The American pattern for stocks and bond yields right now, shown towards the end of the figure below, is more like what you might expect in a period where the underlying economy is still weak and the central bank is pumping serious cash into the system ($85 bn/month in the U.S. case through "quantitative easing"). Equities are rallying on high corporate profits, low costs, and expectations of future growth, while Treasury yields are low in keeping with the Fed's monetary stimulus.

On the other hand, the climbing yields on JGBs is worrisome on three counts. First, the central bank wants a low and stable cost of borrowing to get investors back in the game.

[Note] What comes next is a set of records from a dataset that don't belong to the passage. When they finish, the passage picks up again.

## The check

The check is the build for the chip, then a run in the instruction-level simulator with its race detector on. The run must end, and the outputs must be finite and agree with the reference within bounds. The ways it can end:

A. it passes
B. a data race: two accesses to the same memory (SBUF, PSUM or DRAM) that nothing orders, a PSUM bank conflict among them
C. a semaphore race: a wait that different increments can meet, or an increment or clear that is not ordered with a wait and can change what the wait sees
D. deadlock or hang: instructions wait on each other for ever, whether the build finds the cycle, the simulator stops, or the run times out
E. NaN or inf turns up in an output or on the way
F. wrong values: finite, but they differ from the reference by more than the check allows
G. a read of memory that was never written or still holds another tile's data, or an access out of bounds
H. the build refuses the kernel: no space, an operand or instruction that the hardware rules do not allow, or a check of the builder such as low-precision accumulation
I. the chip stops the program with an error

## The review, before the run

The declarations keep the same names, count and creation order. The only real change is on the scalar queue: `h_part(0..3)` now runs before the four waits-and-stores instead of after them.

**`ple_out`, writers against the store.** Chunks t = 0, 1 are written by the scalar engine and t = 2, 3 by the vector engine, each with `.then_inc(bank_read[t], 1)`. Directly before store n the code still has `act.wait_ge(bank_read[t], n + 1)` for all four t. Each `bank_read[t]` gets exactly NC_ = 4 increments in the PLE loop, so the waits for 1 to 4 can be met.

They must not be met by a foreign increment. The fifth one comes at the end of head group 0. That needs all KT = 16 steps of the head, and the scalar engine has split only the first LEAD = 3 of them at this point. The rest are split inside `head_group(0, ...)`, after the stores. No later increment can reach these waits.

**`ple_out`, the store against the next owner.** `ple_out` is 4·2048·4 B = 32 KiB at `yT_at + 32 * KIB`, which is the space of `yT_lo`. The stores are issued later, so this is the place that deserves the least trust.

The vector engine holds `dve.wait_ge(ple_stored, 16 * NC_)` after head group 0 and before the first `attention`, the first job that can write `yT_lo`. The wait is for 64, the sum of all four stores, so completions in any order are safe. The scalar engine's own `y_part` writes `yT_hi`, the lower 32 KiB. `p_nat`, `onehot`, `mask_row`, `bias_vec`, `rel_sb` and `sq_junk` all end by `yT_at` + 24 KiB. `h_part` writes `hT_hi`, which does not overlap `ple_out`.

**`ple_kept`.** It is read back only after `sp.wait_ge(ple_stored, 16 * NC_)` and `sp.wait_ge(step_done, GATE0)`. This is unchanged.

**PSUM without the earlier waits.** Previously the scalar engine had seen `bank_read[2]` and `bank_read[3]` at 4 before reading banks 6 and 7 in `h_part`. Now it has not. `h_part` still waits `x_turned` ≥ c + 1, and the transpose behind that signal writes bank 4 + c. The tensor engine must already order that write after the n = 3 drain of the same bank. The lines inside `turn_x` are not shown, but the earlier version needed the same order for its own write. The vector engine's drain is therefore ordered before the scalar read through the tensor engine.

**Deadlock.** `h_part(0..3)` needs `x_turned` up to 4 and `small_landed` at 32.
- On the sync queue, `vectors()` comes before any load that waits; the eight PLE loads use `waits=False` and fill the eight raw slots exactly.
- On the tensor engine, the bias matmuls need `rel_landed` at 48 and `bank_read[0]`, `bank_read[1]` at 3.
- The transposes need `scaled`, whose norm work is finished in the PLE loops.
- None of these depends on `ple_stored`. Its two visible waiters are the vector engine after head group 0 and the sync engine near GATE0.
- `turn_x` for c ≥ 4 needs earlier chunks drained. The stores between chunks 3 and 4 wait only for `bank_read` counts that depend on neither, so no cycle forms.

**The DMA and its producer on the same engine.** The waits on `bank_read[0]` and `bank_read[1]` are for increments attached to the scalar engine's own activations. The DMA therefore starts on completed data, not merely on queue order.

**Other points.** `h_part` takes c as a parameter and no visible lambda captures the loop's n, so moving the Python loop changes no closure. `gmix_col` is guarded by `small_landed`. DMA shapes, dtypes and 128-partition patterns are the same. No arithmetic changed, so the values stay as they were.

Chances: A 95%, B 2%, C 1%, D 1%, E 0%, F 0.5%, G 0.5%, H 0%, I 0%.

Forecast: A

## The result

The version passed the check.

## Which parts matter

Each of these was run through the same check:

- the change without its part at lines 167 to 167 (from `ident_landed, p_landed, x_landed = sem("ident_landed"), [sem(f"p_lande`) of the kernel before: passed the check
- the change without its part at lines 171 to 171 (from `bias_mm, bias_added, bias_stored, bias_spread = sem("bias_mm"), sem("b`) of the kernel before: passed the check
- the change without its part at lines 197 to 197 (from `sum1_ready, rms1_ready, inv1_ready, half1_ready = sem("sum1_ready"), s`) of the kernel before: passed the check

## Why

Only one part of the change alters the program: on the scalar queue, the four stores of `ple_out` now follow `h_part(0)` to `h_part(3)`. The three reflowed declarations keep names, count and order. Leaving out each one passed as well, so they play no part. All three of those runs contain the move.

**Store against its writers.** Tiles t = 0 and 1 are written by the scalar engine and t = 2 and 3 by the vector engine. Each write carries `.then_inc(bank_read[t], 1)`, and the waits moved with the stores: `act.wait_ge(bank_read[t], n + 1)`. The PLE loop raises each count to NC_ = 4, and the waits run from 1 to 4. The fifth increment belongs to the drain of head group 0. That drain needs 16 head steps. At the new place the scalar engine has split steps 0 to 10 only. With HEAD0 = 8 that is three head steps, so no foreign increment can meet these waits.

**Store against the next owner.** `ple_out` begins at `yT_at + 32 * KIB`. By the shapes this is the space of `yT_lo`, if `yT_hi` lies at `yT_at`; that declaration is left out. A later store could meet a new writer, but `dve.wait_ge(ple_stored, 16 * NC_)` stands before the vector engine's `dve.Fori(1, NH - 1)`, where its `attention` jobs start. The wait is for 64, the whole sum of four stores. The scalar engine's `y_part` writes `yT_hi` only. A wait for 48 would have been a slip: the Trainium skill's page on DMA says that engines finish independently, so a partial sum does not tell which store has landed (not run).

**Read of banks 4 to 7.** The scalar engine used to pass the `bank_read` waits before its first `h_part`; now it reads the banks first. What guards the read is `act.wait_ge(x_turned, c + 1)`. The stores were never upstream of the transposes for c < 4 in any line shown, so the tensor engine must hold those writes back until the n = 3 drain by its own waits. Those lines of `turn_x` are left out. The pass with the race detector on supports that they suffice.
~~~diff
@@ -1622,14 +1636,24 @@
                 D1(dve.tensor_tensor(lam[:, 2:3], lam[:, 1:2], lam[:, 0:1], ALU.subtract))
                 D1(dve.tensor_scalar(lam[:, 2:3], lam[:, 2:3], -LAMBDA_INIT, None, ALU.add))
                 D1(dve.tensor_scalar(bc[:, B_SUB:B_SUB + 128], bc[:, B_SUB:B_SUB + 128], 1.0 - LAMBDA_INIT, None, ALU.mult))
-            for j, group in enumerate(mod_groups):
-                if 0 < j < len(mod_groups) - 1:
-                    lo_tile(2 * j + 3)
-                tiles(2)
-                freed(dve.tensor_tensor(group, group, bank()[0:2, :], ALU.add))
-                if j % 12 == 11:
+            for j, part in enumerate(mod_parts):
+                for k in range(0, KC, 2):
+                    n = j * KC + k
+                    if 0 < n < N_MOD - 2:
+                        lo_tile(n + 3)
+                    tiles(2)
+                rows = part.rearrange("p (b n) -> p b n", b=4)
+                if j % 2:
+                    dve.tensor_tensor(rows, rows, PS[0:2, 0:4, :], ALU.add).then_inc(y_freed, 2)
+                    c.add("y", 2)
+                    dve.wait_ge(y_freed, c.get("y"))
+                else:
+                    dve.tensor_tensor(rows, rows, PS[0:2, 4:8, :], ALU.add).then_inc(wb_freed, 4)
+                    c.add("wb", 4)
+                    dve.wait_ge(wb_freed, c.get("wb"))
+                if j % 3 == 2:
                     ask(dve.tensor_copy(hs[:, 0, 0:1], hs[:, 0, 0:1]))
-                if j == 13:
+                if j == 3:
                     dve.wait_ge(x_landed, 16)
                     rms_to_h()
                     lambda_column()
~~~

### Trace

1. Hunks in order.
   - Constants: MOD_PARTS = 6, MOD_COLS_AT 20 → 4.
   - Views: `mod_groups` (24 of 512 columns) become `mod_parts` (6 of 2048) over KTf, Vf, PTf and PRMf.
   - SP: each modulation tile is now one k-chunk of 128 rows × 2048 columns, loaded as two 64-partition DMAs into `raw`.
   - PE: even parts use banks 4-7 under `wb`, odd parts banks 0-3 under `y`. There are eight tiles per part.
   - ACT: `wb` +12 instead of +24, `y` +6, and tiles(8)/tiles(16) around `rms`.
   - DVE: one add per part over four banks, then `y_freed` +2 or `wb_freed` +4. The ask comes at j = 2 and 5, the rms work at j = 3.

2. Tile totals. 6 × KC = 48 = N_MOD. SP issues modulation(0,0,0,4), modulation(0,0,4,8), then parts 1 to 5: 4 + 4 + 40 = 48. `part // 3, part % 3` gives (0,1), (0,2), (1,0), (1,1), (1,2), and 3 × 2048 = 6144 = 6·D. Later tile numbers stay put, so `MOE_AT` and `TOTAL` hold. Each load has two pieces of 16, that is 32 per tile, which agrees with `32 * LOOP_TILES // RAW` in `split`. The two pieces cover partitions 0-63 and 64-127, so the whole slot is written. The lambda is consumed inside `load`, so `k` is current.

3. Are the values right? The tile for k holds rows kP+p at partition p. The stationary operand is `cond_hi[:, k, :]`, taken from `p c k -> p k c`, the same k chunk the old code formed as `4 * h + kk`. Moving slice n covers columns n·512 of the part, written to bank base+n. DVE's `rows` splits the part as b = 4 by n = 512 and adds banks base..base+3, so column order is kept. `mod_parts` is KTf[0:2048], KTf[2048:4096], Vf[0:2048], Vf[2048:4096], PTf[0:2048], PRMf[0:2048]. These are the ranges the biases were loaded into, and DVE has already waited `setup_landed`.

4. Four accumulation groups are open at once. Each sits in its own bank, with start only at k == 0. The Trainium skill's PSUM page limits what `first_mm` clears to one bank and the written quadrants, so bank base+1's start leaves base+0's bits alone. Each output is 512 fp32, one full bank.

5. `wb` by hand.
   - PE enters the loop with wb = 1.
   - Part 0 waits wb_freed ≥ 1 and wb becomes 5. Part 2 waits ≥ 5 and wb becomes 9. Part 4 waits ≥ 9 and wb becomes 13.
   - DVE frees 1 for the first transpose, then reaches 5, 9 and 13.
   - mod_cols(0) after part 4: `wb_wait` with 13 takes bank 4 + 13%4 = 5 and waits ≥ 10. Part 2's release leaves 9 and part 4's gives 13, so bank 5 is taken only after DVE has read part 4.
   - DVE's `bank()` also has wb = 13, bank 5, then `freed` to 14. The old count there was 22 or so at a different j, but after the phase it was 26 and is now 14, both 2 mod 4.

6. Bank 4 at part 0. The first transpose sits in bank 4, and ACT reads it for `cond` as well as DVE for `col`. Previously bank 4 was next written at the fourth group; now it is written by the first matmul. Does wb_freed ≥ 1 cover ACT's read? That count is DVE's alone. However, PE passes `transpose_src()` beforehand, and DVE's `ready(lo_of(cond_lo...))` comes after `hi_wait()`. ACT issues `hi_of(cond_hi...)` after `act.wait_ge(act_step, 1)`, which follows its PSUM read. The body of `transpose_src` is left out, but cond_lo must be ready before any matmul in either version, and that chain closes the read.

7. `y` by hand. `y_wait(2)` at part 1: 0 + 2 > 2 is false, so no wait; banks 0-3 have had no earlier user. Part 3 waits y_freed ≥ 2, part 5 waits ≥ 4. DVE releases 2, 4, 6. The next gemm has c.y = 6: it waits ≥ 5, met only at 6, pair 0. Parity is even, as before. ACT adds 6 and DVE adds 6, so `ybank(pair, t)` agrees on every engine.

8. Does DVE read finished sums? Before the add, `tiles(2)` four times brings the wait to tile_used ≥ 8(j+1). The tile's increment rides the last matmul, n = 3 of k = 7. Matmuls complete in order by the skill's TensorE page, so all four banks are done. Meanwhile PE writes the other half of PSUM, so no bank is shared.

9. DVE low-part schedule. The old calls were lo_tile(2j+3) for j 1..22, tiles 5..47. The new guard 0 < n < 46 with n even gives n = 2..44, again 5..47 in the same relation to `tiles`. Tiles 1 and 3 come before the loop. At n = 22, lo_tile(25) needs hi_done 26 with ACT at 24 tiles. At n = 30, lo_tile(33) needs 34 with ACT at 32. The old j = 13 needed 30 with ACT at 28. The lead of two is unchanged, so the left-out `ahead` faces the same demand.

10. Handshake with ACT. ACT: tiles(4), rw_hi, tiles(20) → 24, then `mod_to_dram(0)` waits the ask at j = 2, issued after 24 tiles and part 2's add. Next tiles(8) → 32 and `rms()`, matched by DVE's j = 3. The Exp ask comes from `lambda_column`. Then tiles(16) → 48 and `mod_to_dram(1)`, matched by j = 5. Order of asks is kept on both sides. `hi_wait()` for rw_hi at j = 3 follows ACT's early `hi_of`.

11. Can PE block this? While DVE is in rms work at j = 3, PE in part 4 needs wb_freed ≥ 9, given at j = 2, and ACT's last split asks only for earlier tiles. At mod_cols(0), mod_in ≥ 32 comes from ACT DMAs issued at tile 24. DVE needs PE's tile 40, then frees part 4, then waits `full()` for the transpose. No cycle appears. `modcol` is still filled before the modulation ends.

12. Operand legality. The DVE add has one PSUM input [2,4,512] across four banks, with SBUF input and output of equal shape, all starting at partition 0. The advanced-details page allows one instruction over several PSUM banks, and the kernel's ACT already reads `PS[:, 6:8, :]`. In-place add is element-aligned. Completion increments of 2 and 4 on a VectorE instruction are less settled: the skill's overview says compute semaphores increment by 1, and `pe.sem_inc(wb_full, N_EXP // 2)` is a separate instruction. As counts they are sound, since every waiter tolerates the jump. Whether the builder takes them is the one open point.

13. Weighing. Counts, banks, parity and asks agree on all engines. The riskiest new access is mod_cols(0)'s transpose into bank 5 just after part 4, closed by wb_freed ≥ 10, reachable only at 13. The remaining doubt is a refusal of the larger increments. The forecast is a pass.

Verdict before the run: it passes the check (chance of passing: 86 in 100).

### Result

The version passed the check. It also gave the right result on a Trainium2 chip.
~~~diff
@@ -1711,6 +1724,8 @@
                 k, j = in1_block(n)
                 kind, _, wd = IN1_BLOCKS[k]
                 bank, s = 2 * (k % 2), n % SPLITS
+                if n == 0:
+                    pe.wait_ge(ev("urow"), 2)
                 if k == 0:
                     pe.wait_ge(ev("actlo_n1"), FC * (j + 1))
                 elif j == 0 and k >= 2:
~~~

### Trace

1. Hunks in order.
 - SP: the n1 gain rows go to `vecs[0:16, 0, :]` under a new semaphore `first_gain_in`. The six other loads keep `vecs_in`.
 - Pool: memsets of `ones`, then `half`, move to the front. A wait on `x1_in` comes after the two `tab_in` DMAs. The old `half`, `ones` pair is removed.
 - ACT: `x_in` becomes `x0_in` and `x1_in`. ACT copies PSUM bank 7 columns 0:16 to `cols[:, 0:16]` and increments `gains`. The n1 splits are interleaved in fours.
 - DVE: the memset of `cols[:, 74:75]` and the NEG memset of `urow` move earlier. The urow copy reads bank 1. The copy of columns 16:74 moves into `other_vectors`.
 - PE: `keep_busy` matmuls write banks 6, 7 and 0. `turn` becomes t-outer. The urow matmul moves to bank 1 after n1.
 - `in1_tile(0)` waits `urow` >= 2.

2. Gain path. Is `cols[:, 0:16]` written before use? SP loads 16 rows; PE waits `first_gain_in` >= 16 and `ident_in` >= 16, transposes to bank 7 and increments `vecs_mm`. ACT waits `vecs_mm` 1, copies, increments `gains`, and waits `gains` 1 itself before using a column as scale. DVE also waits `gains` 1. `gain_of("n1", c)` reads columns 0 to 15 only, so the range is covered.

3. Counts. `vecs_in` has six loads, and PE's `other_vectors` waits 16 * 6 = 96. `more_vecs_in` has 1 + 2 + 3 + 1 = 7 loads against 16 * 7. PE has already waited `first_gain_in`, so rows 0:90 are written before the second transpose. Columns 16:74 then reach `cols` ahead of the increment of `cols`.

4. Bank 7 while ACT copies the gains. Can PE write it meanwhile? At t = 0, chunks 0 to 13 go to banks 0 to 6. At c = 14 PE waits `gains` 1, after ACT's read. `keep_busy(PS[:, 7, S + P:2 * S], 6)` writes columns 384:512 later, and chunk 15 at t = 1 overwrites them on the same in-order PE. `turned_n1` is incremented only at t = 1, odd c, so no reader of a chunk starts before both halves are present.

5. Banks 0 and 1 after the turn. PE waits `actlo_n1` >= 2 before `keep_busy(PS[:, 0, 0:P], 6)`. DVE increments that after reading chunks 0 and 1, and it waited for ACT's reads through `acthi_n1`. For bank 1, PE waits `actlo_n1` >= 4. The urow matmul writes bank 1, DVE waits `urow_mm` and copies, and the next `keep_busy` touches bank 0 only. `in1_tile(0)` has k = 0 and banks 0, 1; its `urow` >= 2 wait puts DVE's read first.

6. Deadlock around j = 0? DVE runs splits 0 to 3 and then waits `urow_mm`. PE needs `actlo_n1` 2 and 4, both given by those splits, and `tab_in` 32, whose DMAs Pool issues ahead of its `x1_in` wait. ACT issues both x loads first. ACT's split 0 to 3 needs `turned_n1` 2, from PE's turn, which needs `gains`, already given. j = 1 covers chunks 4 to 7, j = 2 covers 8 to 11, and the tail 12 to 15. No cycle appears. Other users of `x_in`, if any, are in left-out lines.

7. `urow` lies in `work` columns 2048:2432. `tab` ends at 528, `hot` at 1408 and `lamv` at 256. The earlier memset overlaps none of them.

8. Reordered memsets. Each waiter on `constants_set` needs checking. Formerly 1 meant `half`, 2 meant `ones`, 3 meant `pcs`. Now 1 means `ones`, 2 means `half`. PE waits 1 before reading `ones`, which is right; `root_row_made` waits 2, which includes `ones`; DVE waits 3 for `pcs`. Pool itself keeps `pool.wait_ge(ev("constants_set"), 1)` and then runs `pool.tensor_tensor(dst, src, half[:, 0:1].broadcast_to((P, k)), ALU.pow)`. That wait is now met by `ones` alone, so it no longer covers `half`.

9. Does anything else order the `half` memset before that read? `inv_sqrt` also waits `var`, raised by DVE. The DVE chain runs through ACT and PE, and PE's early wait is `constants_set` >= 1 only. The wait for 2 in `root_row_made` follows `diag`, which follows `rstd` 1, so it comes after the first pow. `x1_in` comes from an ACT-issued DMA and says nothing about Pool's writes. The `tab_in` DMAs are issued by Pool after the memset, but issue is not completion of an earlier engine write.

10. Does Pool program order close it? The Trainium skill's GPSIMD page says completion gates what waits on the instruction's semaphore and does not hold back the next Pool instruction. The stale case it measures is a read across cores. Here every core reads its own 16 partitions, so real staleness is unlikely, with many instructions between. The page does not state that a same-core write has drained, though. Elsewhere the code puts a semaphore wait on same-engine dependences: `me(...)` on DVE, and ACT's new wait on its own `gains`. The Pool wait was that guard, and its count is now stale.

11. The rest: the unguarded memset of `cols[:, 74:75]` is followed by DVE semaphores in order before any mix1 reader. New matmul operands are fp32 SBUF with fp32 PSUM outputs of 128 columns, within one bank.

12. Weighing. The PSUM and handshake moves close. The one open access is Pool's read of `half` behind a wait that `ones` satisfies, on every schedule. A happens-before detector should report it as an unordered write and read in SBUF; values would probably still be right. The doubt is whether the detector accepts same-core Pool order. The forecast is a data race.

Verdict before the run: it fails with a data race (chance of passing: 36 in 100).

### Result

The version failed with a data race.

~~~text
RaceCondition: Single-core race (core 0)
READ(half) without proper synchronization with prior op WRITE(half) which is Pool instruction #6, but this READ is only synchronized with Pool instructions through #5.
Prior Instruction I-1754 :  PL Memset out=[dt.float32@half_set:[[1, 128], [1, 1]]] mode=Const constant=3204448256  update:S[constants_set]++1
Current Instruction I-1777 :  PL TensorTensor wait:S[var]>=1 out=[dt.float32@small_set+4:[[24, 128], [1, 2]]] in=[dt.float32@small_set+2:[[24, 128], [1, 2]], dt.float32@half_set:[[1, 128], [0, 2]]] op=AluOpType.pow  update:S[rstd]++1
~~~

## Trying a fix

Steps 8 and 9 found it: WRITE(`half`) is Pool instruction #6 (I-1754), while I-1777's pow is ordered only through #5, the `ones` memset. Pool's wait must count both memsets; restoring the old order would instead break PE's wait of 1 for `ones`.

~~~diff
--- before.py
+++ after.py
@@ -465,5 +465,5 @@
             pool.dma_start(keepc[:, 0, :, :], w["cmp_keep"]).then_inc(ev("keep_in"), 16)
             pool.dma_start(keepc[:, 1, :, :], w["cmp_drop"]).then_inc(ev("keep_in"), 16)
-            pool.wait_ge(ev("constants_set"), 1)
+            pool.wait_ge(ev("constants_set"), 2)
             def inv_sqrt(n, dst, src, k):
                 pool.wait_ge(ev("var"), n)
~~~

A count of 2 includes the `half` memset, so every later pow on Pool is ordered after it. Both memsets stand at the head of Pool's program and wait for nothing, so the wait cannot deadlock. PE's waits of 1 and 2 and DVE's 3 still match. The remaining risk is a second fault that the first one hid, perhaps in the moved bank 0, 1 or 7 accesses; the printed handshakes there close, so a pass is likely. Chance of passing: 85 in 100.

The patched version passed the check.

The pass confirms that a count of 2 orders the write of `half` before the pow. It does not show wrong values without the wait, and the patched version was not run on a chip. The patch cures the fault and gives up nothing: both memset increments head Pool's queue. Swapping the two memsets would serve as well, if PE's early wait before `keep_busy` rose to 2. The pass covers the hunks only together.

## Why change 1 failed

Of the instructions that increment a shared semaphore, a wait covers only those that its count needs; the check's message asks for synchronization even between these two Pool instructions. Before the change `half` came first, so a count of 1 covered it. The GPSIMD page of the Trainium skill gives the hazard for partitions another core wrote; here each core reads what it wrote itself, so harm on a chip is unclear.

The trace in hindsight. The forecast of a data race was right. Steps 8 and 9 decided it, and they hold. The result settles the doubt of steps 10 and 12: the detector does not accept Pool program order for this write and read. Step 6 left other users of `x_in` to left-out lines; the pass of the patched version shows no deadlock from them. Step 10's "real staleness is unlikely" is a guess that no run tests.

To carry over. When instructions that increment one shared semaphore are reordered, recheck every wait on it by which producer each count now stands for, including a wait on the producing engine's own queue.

Second, higher yields on government bonds make it pricier to service the large stock of Japanese public debt, and third, reducing bond yields and volatility adds another ball to the juggling act in which Japan's economic officials are engaged.

The BOJ's governor, Haruhiko Kuroda, told the press he had it covered: the bank would conduct their bond purchases in a "flexible manner" to get the yields down and under control. OK, but that there is some fine tuning amidst a lot of moving parts. Perhaps what's happening with yields is no more than temporary hiccup, where the anticipation of growth and inflation are generating a whiff of something that hasn't been in the Japanese air for many a year: hope, confidence, and the sense that policy makers are truly committed to reflating the long moribund economy.